Télérama, 25 avril 2009, par Nathalie Crom

Le portraitiste de la Terreur

Hiver 1793 : un peintre finissant immortalise le Comité de salut public. Une fable ténébreuse et implacable.

Sept ans de silence depuis la parution, en 2002, de Corps du roi et d’Abbés. Concernant Pierre Michon, sept ans d’absence, ce n’est pas grand-chose. L’écrivain des Vies minuscules nous a habitués à ce mutisme récurrent, cette parcimonie, cette longue attente. On y est prêt, on sait cette lenteur. On le sait aussi, sa réapparition sur le devant de la scène est toujours fulgurante. Ainsi, aujourd’hui, voici Les Onze, livre admirable, virtuose, tout ensemble radieux et parcouru d’effroi, ténébreux et éclatant, comme rayonnant d’une lumière noire. Un roman qui s’offre à lire à la fois comme une vie imaginaire et une méditation sur l’art et le pouvoir. Une réflexion sur l’Histoire également, « cette pure terreur », cette fascinante et tragique machine à broyer les individus et les peuples.

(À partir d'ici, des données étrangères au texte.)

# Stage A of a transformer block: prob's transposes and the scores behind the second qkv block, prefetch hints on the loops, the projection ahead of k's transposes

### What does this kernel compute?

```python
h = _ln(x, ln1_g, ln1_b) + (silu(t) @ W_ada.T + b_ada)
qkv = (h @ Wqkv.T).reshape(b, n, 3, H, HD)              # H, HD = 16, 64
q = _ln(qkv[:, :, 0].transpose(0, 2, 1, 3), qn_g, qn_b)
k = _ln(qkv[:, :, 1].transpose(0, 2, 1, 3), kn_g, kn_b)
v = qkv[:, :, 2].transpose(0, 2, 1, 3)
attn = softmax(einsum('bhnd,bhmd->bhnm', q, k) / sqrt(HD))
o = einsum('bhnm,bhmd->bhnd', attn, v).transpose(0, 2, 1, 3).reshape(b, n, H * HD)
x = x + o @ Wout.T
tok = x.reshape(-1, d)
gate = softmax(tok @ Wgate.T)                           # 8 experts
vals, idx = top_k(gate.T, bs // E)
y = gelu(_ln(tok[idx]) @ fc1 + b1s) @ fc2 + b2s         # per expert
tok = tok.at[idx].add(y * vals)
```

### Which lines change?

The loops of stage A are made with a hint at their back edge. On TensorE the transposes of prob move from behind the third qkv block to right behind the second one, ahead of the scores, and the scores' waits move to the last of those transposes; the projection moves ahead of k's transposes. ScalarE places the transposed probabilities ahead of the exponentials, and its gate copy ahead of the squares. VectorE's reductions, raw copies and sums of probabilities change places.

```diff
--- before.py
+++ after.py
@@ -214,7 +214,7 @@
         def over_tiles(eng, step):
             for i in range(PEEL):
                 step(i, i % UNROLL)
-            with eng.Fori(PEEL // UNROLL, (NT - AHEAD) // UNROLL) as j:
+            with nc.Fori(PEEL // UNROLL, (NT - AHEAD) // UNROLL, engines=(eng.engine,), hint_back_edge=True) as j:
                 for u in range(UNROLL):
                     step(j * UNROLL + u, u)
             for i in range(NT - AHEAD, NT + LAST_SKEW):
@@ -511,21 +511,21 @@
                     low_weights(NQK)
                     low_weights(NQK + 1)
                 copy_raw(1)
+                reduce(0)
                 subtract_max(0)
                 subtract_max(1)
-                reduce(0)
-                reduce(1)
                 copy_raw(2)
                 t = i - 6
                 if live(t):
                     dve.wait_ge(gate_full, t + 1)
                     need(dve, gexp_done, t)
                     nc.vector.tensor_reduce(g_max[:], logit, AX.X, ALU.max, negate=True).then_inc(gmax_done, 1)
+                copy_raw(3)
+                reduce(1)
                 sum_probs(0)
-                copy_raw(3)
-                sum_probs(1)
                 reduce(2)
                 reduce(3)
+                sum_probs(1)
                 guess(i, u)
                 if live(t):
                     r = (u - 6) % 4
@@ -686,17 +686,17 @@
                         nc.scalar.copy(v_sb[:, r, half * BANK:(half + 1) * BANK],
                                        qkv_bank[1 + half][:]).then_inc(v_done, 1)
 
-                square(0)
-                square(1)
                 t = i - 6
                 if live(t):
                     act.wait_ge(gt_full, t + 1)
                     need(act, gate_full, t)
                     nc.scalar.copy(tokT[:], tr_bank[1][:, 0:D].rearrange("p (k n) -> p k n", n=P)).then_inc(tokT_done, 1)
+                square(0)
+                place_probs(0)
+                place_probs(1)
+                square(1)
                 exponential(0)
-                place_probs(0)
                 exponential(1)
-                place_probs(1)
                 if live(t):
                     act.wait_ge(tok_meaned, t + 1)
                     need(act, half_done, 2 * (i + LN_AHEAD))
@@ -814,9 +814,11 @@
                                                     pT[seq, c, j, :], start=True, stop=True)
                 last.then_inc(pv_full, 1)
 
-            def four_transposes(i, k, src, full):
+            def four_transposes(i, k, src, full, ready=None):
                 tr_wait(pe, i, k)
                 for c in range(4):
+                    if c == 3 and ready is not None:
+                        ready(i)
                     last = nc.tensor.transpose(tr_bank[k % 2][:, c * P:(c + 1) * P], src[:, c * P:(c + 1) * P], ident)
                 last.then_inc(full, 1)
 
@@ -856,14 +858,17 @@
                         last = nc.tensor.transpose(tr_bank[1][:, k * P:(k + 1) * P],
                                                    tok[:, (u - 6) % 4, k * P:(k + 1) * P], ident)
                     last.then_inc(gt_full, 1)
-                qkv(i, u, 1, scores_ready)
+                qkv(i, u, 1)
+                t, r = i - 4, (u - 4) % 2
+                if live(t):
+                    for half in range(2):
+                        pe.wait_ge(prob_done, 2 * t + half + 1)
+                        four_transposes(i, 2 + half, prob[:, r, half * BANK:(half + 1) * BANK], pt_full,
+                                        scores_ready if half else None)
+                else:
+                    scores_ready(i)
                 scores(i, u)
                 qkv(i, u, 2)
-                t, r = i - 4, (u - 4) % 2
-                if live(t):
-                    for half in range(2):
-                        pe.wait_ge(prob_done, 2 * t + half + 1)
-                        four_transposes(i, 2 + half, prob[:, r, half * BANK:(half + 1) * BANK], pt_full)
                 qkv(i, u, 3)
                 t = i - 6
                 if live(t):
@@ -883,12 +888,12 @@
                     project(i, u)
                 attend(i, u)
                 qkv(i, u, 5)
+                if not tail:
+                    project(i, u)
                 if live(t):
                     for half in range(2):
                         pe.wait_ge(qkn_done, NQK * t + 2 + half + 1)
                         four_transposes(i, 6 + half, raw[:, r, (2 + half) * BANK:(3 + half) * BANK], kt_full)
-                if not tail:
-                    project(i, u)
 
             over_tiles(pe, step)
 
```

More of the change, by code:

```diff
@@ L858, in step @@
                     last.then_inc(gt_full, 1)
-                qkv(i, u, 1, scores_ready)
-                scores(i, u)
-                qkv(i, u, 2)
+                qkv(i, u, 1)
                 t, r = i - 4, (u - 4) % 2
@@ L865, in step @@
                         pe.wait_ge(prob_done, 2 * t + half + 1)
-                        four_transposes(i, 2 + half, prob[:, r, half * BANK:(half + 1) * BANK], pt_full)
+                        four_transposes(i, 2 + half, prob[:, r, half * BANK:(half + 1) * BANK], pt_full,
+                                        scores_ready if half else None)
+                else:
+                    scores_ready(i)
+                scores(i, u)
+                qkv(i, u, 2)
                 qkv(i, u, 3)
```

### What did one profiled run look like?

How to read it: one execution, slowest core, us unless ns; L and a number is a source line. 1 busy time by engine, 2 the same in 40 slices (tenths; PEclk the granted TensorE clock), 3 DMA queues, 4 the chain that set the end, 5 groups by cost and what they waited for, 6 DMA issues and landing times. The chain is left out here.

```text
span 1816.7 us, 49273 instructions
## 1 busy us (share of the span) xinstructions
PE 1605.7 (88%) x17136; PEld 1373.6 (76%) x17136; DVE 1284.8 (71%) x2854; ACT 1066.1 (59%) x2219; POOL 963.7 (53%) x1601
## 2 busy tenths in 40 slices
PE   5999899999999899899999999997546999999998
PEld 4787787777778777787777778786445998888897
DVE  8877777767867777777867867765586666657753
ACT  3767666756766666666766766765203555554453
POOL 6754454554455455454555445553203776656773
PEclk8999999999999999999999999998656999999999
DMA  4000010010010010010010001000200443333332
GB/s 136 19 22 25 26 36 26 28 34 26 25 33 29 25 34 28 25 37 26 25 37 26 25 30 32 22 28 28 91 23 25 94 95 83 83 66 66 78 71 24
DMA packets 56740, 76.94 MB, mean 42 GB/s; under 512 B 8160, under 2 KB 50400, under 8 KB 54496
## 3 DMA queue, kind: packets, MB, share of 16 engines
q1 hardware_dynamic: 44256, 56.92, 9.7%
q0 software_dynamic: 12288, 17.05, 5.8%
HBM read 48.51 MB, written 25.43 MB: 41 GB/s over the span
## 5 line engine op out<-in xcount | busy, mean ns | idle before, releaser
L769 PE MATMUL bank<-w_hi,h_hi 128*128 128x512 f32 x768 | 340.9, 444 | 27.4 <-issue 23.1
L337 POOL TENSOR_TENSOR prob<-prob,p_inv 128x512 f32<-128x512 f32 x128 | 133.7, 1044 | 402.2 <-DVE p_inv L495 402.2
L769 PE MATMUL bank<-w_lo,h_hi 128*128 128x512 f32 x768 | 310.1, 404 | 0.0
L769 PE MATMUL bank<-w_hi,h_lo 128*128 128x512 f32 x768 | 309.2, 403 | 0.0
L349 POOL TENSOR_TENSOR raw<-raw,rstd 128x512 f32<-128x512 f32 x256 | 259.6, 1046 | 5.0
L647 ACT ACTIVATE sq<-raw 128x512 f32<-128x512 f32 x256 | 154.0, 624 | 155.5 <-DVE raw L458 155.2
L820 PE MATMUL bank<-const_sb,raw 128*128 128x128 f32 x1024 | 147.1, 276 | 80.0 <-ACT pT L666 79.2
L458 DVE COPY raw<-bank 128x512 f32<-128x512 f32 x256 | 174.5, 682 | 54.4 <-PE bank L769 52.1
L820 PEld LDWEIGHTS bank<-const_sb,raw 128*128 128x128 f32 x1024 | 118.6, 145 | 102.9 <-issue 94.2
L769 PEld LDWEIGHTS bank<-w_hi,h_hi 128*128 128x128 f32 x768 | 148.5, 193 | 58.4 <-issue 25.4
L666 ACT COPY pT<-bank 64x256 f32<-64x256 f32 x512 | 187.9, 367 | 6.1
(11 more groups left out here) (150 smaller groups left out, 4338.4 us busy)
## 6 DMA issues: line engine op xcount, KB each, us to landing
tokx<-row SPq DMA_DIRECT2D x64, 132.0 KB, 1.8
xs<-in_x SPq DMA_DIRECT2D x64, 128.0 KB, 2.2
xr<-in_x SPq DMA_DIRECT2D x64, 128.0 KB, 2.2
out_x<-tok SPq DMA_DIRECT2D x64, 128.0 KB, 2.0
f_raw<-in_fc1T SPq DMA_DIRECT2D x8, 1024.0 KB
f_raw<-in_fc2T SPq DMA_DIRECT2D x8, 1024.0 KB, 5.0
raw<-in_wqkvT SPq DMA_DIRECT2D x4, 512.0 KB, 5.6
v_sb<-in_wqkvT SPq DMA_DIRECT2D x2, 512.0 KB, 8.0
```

Le grand Jules Michelet lui-même apparaît, aux dernières pages du roman, comme pour créditer le récit qui a précédé son entrée en scène, où réalité et imaginaire se mêlent, jusqu’au vertige parfois. Il s’agit de l’histoire d’un homme et d’un tableau. Lui, c’est François-Elie Corentin, passé à la postérité, nous affirme le narrateur, pour avoir exécuté ce tableau « que chacun connaît ». Une toile de grandes dimensions, qui trône au musée du Louvre, où elle aimante et épouvante le public : « Vous les voyez, Monsieur ? Tous les onze, de gauche à droite… » Robespierre, Saint-Just, Couthon et leurs acolytes, le Comité de salut public au grand complet. « Invariables et droits. Les commissaires. Le grand comité de la grande Terreur. Quatre mètres virgule trente sur trois, un peu moins de trois. Le tableau de ventôse. Le tableau si improbable, qui avait tout pour ne pas être, qui aurait si bien pu, dû ne pas être, que planté devant on se prend à frémir qu’il n’eût pas été, on mesure la chance extraordinaire de l’Histoire et celle de Corentin. On frémit comme si on était soi-même dans la poche de la chance. »

Le roman de Pierre Michon commence par dérouler la généalogie dudit François-Elie Corentin, « né on le sait à Combleux en 1730 ». Un grand-père illettré mais énergique qui épousa « une fillette de vieille noblesse et de petite fortune » ; de cette union, la naissance d’une blonde et douce Suzanne, qui s’unit le moment venu à un jeune aspirant homme de lettres, lequel quitta Combleux, sa femme et son jeune fils François-Elie pour gagner le Paris des salons et de l’Encyclopédie, le Paris des Lumières… Voilà pour l’ascendance du peintre Corentin ; voilà pour les premières années de la vie d’un enfant lumineux, élevé sans père mais adoré de ses mère et grand-mère – pages étincelantes, portées par la phrase stupéfiante de Michon, paradoxalement sophistiquée et archaïque, infiniment ouvrée mais exempte d’affectation.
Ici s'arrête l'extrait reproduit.